The Economist and others have noted how interface design choices today will shape where these capabilities land — assistive, augmentative, or extractive. Adult markets, historically, have been both innovation engines and canaries in the mine.
This is where the “Happiness Generator” dilemma bites: if platforms can tune experiences to keep subscribers in a pleasurable loop, do we build friction and fail-safes?
UNESCO and regulatory reports are already urging global guardrails on neurotech, warning that the convergence of AI and neuro-data amplifies risks to dignity, autonomy, and equality. Intimacy businesses, driven by engagement incentives, will test those guardrails first.
Who gets paid when you monetize a feeling?
Follow the money. OnlyFans’ owner reportedly paid himself hundreds of millions in dividends in a single year, underscoring how intimacy platforms concentrate value while distributing precarity. News coverage has also documented how banks and payment processors police adult work, shaping which “intimacies” can be sold.
If neural platforms emerge, will creators own their neural data? Will they set their own prices for access to arousal streams, calm streams, “companionship streams”? Or will a handful of platform monopolies capture the neural rent?
There’s precedent for consolidation attempts. When OnlyFans tried (and failed) to pivot away from explicit content, it exposed how platform strategy can abruptly rewrite workers’ livelihoods. Neural intimacy could make creators even more dependent on proprietary hardware and cloud decoding — raising switching costs and deepening lock-in unless standards and portability are mandated.
Design principles for neural intimacy (before it arrives)
If BCIs will transform emotional labor and sex work, we should define the rules now:
- Neural data sovereignty. Users — especially creators — must own, port, and delete their neural streams. Clinical researchers emphasize the privacy stakes; neurorights proposals show one legal path, but platforms need enforceable, audited commitments.
- Contextual integrity. No cross-use of neural data beyond the negotiated scene. Decoding pipelines should run locally or within creator-controlled enclaves; cloud models must be sandboxed with provable deletion and no secondary training rights. Wired’s history of sex-tech privacy failures is instructional.
- Physiological consent. Beyond “yes/no,” we’ll need dynamic consent that pauses or throttles transmission when a creator’s signals cross certain stress thresholds — automated safewords at the neural layer.
- Creator cooperatives. To avoid platform capture, creators could pool capital to fund open BCI stacks: non-invasive wearables, transparent decoders, fair-use licenses. Reports on commercialization caution that business models — not algorithms — will determine who benefits.
- Assistive first, erotic second. Keep clinical use-cases primary and let consumer intimacy learn from their safety culture. The Nature and Science News breakthroughs matter because they root neural tech in care, not pure content.

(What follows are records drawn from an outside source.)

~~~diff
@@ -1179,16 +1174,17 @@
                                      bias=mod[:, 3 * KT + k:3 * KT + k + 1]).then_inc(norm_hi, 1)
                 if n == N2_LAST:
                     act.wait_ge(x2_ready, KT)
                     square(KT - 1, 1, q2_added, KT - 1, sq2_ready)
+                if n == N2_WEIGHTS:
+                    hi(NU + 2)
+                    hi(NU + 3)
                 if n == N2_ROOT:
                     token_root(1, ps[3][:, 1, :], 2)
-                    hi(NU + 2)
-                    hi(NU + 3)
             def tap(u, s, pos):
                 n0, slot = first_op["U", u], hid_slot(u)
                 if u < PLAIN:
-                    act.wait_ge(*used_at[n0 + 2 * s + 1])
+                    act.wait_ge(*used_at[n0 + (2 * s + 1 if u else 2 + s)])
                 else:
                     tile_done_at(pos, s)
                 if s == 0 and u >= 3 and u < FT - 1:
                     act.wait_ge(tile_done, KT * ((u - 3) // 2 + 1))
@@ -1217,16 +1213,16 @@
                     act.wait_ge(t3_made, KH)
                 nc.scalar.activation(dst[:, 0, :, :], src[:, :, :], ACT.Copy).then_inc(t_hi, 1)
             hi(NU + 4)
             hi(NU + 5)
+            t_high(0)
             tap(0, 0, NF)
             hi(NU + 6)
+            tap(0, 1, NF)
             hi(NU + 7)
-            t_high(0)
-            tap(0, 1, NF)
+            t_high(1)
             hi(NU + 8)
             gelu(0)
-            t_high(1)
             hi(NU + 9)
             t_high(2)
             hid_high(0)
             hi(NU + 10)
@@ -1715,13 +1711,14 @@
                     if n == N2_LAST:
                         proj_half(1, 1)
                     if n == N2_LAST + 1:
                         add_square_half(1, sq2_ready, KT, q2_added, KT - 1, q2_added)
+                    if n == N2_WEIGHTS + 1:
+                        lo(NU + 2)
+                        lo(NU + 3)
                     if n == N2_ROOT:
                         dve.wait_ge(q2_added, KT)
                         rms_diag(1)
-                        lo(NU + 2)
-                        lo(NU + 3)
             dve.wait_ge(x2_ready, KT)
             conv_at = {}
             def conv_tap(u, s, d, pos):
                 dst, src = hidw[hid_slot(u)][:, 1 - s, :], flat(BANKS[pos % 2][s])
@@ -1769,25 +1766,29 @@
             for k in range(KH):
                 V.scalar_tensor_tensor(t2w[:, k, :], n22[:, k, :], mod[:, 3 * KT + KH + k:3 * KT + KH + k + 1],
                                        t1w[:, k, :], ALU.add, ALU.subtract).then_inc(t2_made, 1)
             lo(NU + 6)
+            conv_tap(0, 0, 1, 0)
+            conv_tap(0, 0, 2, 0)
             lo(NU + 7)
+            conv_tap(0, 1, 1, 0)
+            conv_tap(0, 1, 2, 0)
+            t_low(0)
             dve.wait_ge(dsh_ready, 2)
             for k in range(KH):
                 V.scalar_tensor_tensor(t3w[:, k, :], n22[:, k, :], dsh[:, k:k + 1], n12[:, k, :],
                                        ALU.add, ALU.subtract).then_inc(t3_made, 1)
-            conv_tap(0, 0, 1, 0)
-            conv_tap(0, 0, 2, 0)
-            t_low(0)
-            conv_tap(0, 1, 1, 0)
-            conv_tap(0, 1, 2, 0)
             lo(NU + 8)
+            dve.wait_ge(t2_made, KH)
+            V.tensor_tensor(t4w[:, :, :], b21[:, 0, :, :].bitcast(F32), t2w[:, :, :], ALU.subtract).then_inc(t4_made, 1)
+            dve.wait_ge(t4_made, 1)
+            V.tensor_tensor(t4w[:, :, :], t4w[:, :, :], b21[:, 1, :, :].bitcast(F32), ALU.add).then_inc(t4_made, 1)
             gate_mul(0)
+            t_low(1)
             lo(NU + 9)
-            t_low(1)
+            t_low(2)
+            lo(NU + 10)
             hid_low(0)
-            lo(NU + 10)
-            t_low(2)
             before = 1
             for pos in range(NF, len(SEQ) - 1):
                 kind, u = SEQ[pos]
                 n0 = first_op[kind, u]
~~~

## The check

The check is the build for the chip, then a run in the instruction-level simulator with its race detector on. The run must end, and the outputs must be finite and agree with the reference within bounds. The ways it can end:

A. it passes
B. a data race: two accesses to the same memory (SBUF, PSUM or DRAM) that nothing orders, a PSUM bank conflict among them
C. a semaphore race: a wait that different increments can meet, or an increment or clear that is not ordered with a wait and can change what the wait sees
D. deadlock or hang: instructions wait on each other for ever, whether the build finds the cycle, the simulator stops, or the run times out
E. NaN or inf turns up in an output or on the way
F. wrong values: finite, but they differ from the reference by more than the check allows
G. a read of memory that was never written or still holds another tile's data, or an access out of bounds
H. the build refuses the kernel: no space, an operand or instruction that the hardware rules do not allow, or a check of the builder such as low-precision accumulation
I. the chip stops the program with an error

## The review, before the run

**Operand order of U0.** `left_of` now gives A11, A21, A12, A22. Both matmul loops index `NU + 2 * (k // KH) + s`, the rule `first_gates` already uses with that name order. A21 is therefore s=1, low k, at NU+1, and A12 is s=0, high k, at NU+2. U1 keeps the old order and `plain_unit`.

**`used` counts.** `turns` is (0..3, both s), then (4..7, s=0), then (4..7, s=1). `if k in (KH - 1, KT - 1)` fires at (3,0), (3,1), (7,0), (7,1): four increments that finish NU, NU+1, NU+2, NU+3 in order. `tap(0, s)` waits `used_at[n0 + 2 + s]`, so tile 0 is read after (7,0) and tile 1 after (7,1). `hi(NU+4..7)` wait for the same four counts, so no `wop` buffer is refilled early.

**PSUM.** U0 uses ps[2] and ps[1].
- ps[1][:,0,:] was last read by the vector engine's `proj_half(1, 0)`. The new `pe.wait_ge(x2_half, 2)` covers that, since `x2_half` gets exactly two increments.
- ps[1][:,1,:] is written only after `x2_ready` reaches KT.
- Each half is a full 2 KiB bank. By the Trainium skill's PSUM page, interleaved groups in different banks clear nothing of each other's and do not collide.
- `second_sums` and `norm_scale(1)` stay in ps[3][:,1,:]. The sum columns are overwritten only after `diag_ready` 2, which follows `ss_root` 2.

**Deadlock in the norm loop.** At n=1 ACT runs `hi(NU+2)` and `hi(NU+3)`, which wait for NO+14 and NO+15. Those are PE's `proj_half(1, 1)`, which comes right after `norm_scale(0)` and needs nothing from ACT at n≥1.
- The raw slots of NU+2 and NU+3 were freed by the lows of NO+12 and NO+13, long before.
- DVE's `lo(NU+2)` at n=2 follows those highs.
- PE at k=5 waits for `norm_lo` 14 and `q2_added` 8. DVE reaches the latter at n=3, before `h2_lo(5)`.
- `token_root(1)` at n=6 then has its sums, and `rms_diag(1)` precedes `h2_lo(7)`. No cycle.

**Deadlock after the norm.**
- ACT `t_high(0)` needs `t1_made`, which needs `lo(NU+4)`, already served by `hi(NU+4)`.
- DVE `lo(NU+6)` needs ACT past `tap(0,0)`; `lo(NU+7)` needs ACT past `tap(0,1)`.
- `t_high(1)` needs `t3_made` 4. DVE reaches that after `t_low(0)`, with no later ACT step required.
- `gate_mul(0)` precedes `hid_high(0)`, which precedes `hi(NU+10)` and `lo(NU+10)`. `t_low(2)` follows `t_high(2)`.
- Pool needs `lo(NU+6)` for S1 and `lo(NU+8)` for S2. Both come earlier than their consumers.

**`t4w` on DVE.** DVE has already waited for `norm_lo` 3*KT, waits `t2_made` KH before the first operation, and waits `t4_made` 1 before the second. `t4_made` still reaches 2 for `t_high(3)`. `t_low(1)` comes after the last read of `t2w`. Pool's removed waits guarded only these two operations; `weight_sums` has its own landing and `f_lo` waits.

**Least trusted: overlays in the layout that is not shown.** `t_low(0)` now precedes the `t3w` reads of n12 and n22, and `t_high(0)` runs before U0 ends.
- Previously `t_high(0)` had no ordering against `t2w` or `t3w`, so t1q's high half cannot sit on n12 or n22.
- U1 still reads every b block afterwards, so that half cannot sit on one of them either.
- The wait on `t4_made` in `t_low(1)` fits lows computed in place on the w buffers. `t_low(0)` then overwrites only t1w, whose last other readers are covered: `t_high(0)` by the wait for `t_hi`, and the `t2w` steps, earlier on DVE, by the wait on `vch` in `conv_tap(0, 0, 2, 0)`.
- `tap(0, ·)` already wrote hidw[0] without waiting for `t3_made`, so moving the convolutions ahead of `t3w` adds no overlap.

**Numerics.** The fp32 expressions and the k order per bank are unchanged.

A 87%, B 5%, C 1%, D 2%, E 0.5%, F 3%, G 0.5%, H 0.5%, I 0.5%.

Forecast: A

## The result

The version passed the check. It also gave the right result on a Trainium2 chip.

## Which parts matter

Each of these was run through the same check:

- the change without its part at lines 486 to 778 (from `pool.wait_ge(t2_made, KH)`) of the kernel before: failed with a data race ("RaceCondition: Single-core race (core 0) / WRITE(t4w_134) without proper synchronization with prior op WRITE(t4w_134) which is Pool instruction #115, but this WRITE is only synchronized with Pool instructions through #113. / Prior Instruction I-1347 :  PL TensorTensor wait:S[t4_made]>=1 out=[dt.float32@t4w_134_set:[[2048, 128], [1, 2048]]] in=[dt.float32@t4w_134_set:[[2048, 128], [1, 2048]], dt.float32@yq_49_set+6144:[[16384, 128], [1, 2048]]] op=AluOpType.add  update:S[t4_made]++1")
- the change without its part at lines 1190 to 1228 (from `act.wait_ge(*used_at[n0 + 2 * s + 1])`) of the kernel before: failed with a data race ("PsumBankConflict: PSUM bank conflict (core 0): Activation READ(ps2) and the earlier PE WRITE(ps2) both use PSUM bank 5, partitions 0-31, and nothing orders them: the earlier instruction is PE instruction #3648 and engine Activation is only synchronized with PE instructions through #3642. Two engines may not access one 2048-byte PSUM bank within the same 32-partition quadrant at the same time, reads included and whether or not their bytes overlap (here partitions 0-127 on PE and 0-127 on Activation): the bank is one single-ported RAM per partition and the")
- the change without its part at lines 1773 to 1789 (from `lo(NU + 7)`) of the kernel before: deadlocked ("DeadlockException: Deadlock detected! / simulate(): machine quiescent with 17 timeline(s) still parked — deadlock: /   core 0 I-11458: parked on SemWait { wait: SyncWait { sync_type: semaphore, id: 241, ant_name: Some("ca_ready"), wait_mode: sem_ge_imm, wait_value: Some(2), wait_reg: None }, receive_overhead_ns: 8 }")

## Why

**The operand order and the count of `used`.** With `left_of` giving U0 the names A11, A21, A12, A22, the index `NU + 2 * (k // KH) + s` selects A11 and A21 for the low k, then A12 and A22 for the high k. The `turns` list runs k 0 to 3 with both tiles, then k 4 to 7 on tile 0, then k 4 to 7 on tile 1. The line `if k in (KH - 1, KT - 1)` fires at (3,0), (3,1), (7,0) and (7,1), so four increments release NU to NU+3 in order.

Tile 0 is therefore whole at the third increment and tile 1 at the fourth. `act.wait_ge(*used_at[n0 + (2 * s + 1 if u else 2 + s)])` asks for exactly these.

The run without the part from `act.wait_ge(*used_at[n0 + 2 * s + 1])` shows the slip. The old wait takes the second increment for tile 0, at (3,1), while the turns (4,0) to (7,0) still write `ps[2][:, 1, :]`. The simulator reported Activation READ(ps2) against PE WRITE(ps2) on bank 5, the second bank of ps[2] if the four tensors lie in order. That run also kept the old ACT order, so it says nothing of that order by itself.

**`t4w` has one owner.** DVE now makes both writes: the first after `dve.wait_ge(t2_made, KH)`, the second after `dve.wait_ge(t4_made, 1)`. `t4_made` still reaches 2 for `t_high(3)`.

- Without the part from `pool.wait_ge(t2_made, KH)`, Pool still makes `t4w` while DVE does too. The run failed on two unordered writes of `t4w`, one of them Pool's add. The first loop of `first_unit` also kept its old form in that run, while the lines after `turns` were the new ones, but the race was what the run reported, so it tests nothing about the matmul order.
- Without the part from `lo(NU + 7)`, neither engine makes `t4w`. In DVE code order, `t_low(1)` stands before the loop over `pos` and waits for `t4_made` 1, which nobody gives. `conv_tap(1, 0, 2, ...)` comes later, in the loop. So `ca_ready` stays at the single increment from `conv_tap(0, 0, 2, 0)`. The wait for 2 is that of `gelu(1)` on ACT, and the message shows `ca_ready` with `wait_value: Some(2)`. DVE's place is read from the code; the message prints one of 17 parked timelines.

The ethical bet we’re about to place
Neural intimacy platforms will not arrive all at once. They’ll creep in at the edges: an EMG wristband that maps micro-gestures to “touch”; an EEG headband that “shares” calm; a BCI clinic that opens APIs for third-party experiences. But the direction of travel is clear. In “Biotechnology-Engineered Pleasure,” we argued that programmable feelings will become a consumer interface. In “The Neural Pleasure Trade,” we warned that once affect becomes portable, markets will ask for it.
The question is whether we design those markets around dignity and control — or around extraction. The history of OnlyFans shows both the promise of creator control and the precariousness of platform governance. The history of sex tech shows both the ingenuity of users and the risks of surveillance and harm. The history of neurotech shows both life-restoring breakthroughs and a tendency to overclaim.
When the first neural intimacy platform debuts — and it will — we’ll be tempted to judge it by revenue and virality. We should judge it by whether it keeps its creators whole.